Zone changed to accommodate cannabis cultivation
City of Cranbrook council last night unanimously agreed to adopt amendments to the city’s zoning bylaw to allow a cannabis nursery and cannabis micro cultivation operation in the M-2, Light Industrial zone.
The city proceeded with the amendments in December 2018 after receiving an application from Philippe Roux for a new cannabis cultivation operation and council Jan. 7 passed third reading and adoption of zoning Bylaw No. 3956.
“In support of his application Mr. Roux feels that rezoning is in the best interest of the community. The applicant has a commitment from an industrial zoned property owner to rent the applicant space to conduct business located at 800 Industrial Road 2 (EB Horseman),” a report from Rob Veg, city planner with Office of Innovation and Collaboration outlined for council.

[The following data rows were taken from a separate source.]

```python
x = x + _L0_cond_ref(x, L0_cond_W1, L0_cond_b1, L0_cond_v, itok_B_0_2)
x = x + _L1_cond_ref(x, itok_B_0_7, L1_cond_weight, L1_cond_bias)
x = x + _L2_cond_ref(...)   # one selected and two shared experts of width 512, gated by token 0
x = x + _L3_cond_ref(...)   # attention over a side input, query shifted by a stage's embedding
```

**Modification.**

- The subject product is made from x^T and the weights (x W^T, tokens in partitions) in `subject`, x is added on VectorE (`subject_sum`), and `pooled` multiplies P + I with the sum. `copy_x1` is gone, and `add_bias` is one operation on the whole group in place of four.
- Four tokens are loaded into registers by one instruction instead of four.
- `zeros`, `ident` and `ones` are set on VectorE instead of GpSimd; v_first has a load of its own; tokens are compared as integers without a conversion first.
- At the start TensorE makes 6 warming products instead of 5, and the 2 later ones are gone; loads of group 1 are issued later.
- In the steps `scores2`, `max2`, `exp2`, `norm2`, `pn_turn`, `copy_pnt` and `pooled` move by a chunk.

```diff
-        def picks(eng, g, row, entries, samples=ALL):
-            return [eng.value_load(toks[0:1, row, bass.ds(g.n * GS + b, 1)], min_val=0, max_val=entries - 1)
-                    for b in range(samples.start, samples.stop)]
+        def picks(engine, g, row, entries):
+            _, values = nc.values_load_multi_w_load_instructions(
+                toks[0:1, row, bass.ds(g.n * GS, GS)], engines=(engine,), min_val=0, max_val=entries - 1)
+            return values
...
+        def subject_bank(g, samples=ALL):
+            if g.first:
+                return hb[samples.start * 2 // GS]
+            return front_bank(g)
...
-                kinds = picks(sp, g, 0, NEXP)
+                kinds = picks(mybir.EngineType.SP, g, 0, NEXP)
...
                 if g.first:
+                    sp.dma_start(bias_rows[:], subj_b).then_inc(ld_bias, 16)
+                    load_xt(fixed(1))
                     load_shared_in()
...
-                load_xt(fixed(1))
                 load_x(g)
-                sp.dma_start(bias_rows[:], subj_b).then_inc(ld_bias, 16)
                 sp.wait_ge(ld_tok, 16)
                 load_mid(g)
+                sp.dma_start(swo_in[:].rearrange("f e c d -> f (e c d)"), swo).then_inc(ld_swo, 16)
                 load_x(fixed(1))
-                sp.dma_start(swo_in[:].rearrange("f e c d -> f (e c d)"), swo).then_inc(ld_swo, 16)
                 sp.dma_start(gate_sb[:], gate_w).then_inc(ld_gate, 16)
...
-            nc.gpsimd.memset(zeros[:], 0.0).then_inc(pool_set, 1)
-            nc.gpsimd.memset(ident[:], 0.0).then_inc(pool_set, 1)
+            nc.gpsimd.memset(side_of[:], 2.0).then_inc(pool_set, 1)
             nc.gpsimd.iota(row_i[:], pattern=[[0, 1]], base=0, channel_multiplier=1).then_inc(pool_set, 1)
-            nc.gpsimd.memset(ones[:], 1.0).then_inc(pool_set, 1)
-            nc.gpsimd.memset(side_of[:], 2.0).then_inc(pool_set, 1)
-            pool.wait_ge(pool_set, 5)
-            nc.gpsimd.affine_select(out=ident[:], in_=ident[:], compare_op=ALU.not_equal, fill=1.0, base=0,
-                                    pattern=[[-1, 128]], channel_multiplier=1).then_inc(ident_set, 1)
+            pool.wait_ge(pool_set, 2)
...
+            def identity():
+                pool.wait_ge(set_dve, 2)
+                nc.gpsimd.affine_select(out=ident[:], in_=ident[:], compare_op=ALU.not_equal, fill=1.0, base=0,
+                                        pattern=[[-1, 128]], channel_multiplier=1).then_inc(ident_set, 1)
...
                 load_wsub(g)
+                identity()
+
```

The zoning amendment was necessary, Veg explained, because the city’s zoning bylaw only recognizes “Medical Marihuana (sic) Grow Operations” as permissible with specific definitions and regulations that were adopted in 2014. As currently defined any facility growing cannabis would have to be for medical purposes.
“Staff is comfortable with the proposed uses in the M-2, Light Industrial zone. In 2014, the city adopted a bylaw amendment to facilitate medical marihuana grow operations in the M-2 zone in addition to adopting a set of specific regulations for the use. To date only one such operation has been proposed, however, given the new license opportunities for recreational cannabis production, staff feels the industrial zone is the most appropriate area for this type of industry as it is consistent with the position from 2014 and there hasn’t been any reason to not maintain this position on the land use. Furthermore, by allowing the new license types, it may provide opportunity for additional economic development for small scale cannabis production in the industrial area,” Veg reported.
A public hearing was also held last night, with no one speaking for or against the bylaw. One letter of support was received by the city and the advisory planning committee considered the application on December 17 and recommended the bylaw be approved.